_What is needed_:
Only the lines from the one containing "HEAD_DIM = EMBED_DIM // NUM_HEADS" through the end of the listing below belong in your answer; retype them exactly.

-------- Entries supplied --------

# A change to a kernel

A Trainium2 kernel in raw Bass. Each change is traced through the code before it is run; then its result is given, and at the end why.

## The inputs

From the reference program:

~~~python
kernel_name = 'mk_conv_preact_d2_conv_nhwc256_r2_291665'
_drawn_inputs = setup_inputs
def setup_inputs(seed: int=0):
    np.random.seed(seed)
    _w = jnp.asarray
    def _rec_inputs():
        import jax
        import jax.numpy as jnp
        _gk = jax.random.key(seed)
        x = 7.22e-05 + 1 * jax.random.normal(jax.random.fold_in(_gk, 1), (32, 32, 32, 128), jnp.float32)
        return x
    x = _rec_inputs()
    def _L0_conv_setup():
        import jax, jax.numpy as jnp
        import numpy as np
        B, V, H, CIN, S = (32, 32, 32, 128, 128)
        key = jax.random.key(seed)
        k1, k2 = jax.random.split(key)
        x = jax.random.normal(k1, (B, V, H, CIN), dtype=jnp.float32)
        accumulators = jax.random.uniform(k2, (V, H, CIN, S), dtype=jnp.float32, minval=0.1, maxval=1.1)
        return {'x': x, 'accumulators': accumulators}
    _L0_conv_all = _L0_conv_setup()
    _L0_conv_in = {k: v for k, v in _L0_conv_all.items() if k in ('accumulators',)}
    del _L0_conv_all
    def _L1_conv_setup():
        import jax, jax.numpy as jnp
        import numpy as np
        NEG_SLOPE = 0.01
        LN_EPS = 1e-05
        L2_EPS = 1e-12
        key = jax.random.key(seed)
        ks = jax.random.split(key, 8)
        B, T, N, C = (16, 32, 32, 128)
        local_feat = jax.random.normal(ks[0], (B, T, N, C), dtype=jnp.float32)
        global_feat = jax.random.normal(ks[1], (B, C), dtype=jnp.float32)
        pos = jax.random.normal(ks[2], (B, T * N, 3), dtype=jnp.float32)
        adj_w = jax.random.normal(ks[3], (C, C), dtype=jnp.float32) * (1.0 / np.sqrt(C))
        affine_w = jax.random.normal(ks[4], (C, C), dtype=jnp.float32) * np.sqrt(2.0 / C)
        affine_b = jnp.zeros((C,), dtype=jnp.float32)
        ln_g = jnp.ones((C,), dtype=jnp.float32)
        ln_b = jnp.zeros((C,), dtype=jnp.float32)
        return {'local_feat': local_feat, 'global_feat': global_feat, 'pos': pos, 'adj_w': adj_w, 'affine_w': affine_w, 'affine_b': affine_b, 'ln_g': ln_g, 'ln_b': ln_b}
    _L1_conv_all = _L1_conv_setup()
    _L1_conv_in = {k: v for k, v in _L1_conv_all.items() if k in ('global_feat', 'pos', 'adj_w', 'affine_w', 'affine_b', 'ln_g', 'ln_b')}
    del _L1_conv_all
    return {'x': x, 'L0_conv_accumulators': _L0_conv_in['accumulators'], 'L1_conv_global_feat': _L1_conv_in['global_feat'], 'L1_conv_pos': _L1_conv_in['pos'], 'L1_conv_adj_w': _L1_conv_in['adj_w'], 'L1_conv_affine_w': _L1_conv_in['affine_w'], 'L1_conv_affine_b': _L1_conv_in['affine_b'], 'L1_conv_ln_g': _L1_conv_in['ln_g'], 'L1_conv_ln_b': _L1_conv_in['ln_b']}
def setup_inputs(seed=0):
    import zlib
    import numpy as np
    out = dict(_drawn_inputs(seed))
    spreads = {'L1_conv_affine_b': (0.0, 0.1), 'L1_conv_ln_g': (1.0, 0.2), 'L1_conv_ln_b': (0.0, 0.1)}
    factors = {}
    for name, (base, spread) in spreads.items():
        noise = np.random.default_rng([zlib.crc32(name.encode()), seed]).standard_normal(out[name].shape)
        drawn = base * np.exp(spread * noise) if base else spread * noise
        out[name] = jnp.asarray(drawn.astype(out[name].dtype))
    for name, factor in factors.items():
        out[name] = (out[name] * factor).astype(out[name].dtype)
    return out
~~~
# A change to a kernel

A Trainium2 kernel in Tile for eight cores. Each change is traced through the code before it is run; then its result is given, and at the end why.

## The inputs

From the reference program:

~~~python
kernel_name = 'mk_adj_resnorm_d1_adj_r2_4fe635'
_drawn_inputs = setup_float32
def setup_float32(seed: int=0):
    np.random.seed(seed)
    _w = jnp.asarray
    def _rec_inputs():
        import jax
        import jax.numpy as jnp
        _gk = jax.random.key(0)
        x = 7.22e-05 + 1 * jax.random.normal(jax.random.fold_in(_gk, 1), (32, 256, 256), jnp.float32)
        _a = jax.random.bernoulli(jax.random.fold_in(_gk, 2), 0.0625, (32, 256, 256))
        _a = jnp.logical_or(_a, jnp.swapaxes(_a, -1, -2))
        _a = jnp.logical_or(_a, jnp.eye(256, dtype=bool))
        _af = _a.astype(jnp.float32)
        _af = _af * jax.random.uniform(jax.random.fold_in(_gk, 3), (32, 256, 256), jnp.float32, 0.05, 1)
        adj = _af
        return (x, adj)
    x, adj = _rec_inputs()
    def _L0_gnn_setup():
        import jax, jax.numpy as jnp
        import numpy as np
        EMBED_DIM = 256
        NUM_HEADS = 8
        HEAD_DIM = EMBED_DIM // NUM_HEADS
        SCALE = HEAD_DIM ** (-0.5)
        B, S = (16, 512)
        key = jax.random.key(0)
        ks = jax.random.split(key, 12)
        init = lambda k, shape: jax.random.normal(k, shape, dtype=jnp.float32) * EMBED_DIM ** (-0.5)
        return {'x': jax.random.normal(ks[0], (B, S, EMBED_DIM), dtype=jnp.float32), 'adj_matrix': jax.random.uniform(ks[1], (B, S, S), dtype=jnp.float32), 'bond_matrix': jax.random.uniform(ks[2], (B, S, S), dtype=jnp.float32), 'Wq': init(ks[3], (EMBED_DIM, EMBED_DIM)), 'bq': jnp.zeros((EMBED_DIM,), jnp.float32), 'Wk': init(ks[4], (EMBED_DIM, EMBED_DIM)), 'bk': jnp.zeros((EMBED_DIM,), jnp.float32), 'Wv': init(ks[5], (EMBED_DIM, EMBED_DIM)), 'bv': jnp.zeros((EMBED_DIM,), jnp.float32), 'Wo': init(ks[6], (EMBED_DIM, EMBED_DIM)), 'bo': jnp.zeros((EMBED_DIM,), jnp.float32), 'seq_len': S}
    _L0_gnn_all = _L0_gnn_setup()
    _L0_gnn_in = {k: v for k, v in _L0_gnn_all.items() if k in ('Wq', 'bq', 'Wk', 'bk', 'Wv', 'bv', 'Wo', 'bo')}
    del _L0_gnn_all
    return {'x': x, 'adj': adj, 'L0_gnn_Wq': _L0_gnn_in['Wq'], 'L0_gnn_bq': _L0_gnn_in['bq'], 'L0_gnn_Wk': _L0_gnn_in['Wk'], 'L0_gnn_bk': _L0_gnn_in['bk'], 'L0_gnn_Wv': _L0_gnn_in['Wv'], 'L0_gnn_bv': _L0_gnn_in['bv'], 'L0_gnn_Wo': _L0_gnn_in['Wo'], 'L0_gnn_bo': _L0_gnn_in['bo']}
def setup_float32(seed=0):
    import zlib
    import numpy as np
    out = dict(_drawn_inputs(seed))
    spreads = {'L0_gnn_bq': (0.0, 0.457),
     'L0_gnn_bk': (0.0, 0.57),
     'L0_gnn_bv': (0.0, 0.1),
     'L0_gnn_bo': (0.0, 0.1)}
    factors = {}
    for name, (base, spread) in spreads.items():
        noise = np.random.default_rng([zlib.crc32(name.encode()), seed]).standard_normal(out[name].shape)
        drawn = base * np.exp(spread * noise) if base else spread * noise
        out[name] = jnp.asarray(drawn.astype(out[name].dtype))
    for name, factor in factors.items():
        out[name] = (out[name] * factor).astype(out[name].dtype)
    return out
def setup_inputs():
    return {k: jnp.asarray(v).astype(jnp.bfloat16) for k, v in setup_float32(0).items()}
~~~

--------

_Exercise answer_:
        HEAD_DIM = EMBED_DIM // NUM_HEADS
        SCALE = HEAD_DIM ** (-0.5)
        B, S = (16, 512)
        key = jax.random.key(0)
        ks = jax.random.split(key, 12)
        init = lambda k, shape: jax.random.normal(k, shape, dtype=jnp.float32) * EMBED_DIM ** (-0.5)
        return {'x': jax.random.normal(ks[0], (B, S, EMBED_DIM), dtype=jnp.float32), 'adj_matrix': jax.random.uniform(ks[1], (B, S, S), dtype=jnp.float32), 'bond_matrix': jax.random.uniform(ks[2], (B, S, S), dtype=jnp.float32), 'Wq': init(ks[3], (EMBED_DIM, EMBED_DIM)), 'bq': jnp.zeros((EMBED_DIM,), jnp.float32), 'Wk': init(ks[4], (EMBED_DIM, EMBED_DIM)), 'bk': jnp.zeros((EMBED_DIM,), jnp.float32), 'Wv': init(ks[5], (EMBED_DIM, EMBED_DIM)), 'bv': jnp.zeros((EMBED_DIM,), jnp.float32), 'Wo': init(ks[6], (EMBED_DIM, EMBED_DIM)), 'bo': jnp.zeros((EMBED_DIM,), jnp.float32), 'seq_len': S}
    _L0_gnn_all = _L0_gnn_setup()
    _L0_gnn_in = {k: v for k, v in _L0_gnn_all.items() if k in ('Wq', 'bq', 'Wk', 'bk', 'Wv', 'bv', 'Wo', 'bo')}
    del _L0_gnn_all
    return {'x': x, 'adj': adj, 'L0_gnn_Wq': _L0_gnn_in['Wq'], 'L0_gnn_bq': _L0_gnn_in['bq'], 'L0_gnn_Wk': _L0_gnn_in['Wk'], 'L0_gnn_bk': _L0_gnn_in['bk'], 'L0_gnn_Wv': _L0_gnn_in['Wv'], 'L0_gnn_bv': _L0_gnn_in['bv'], 'L0_gnn_Wo': _L0_gnn_in['Wo'], 'L0_gnn_bo': _L0_gnn_in['bo']}
def setup_float32(seed=0):
    import zlib
    import numpy as np
    out = dict(_drawn_inputs(seed))
    spreads = {'L0_gnn_bq': (0.0, 0.457),
     'L0_gnn_bk': (0.0, 0.57),
     'L0_gnn_bv': (0.0, 0.1),
     'L0_gnn_bo': (0.0, 0.1)}
    factors = {}
    for name, (base, spread) in spreads.items():
        noise = np.random.default_rng([zlib.crc32(name.encode()), seed]).standard_normal(out[name].shape)
        drawn = base * np.exp(spread * noise) if base else spread * noise
        out[name] = jnp.asarray(drawn.astype(out[name].dtype))
    for name, factor in factors.items():
        out[name] = (out[name] * factor).astype(out[name].dtype)
    return out
def setup_inputs():
    return {k: jnp.asarray(v).astype(jnp.bfloat16) for k, v in setup_float32(0).items()}
~~~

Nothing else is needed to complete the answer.